Exercise directions: In the entries below, find the line with "what | value |" and the line with "2625.7 us |". Return those two lines and all lines between them, exactly.
Exercise inputs Start Marker
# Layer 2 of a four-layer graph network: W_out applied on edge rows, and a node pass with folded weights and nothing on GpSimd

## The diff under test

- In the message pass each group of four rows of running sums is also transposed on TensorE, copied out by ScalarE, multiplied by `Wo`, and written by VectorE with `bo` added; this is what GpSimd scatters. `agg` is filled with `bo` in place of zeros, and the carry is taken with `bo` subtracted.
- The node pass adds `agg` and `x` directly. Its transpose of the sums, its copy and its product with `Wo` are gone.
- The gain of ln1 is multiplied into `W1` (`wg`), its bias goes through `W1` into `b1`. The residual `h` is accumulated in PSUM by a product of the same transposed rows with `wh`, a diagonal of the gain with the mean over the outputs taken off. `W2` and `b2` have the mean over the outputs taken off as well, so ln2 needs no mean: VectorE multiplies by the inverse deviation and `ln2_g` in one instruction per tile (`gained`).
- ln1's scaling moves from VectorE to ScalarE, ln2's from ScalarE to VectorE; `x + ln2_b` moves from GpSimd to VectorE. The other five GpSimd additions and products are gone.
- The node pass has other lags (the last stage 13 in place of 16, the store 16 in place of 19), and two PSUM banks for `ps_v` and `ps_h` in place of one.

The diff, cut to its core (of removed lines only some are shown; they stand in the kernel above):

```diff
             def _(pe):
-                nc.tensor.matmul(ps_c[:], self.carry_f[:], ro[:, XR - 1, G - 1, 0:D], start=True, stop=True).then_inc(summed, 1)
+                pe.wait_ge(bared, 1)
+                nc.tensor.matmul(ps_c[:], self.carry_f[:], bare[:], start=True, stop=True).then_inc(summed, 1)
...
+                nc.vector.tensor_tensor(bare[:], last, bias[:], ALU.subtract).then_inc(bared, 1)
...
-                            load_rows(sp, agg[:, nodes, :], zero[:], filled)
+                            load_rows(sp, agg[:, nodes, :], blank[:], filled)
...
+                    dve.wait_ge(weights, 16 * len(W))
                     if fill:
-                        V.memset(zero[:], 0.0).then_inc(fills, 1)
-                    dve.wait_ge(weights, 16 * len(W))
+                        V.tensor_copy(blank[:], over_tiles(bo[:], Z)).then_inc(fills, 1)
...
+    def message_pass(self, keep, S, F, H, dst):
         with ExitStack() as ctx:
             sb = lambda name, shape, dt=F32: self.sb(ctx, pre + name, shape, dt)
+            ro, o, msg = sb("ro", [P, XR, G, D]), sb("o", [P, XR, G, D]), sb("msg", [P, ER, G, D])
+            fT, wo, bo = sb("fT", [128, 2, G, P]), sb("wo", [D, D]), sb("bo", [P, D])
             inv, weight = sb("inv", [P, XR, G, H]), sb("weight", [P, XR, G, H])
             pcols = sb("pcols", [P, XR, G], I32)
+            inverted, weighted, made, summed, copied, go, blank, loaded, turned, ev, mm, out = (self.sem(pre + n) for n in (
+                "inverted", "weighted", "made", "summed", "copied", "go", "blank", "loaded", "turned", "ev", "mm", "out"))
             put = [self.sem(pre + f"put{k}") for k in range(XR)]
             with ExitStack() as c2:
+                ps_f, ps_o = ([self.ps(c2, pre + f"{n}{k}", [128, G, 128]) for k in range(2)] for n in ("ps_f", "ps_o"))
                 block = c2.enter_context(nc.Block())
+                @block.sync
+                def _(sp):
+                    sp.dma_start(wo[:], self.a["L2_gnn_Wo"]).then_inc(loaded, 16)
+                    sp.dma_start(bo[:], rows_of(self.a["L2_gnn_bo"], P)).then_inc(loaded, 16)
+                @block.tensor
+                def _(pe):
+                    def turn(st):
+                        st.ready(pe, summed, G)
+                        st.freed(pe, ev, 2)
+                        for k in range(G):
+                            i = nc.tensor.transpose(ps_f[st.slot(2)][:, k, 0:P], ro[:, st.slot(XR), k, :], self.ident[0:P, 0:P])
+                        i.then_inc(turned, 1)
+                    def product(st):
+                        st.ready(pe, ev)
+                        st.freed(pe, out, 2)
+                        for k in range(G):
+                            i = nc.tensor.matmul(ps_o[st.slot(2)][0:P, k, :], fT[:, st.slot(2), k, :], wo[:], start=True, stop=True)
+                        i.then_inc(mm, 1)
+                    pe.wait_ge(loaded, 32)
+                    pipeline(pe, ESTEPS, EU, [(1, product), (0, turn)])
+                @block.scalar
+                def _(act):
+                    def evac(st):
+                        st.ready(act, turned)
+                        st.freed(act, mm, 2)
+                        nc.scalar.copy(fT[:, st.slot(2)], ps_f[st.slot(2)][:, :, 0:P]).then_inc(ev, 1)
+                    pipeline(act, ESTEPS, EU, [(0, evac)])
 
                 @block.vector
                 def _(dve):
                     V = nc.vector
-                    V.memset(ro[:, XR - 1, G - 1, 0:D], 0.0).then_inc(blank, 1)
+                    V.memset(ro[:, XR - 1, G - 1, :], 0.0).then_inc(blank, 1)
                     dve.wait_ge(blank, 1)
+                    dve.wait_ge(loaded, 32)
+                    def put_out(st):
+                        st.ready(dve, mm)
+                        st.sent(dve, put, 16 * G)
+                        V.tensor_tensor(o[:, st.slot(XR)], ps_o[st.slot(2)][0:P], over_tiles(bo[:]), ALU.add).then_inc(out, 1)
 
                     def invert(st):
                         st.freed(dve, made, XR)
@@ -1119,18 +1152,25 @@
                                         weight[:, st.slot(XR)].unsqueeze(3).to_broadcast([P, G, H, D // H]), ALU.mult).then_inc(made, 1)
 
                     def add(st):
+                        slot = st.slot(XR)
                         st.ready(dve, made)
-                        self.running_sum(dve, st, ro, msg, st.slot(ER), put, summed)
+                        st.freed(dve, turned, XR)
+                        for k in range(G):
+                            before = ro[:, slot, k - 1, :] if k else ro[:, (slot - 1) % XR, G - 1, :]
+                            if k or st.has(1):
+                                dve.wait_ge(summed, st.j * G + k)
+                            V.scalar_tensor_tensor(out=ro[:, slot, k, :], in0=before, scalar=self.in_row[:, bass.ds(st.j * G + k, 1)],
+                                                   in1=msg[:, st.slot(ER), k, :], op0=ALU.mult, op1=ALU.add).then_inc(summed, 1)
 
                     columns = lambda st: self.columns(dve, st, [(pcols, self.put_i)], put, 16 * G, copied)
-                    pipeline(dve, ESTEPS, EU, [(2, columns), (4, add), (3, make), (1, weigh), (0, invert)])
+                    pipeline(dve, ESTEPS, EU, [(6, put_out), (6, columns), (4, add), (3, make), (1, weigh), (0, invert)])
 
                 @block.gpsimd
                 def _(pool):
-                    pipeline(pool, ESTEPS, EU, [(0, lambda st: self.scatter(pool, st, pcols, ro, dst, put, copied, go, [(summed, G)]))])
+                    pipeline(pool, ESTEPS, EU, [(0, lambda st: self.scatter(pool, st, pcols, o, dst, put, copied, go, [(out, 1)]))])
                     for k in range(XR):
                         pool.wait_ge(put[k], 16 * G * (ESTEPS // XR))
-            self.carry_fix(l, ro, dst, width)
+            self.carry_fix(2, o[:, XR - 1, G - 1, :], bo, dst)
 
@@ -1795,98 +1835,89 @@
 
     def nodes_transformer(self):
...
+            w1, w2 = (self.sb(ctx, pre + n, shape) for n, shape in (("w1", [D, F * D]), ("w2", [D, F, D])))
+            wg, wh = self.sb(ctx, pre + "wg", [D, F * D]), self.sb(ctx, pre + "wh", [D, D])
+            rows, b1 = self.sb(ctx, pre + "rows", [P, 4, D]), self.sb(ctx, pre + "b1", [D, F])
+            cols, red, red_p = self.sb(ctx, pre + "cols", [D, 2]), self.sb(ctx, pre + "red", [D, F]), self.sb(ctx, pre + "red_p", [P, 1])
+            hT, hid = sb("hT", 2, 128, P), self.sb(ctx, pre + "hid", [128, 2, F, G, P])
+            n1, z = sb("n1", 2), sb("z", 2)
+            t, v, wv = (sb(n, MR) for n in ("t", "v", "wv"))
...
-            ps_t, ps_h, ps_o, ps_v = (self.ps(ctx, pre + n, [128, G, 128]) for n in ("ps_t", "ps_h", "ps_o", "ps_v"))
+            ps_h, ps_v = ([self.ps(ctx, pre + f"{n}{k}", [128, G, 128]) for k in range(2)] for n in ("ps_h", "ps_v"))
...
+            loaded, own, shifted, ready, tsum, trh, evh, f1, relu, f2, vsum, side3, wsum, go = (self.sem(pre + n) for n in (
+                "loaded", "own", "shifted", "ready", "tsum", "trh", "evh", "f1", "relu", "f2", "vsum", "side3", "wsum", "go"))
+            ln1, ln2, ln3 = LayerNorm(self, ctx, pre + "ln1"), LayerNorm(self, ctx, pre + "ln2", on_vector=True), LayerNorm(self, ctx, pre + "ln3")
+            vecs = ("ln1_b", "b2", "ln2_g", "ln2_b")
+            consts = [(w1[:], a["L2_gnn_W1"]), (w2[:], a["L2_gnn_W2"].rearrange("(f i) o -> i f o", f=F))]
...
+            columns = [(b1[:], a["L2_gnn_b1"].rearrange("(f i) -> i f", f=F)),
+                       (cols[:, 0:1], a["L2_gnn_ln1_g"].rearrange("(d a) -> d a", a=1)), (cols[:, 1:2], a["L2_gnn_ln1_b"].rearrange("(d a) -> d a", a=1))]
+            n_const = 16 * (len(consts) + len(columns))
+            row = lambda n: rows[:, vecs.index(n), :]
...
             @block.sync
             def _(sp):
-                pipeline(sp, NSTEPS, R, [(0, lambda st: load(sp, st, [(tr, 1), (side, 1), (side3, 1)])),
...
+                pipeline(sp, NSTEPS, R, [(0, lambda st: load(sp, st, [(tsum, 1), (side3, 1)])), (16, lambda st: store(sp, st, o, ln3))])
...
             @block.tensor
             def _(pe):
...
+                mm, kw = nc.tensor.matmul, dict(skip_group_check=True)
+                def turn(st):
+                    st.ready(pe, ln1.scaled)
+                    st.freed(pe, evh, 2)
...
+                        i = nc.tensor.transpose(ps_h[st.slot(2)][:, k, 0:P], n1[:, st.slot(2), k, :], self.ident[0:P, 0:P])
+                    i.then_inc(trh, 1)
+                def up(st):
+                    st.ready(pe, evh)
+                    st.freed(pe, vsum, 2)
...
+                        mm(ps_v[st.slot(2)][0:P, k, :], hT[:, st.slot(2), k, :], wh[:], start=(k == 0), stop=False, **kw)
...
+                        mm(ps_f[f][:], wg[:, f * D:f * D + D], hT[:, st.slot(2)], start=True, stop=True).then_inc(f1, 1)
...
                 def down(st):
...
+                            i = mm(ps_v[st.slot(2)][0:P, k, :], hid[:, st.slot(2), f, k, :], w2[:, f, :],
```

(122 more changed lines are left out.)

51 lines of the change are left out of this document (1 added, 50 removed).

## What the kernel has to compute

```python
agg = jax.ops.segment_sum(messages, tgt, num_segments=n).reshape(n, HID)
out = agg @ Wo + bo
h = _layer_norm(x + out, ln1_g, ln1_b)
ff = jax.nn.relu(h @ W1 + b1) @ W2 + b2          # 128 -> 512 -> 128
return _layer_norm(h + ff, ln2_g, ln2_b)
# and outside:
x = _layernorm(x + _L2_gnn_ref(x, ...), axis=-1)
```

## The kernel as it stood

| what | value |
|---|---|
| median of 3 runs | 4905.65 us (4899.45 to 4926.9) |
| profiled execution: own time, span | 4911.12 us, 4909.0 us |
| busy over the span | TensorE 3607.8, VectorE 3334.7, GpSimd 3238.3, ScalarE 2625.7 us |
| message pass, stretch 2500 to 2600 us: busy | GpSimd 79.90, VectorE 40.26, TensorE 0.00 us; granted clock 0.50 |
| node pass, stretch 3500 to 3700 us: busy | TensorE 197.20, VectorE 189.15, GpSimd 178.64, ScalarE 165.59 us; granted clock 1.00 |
Exercise inputs End Marker
Completed exercise:
| what | value |
|---|---|
| median of 3 runs | 4905.65 us (4899.45 to 4926.9) |
| profiled execution: own time, span | 4911.12 us, 4909.0 us |
| busy over the span | TensorE 3607.8, VectorE 3334.7, GpSimd 3238.3, ScalarE 2625.7 us |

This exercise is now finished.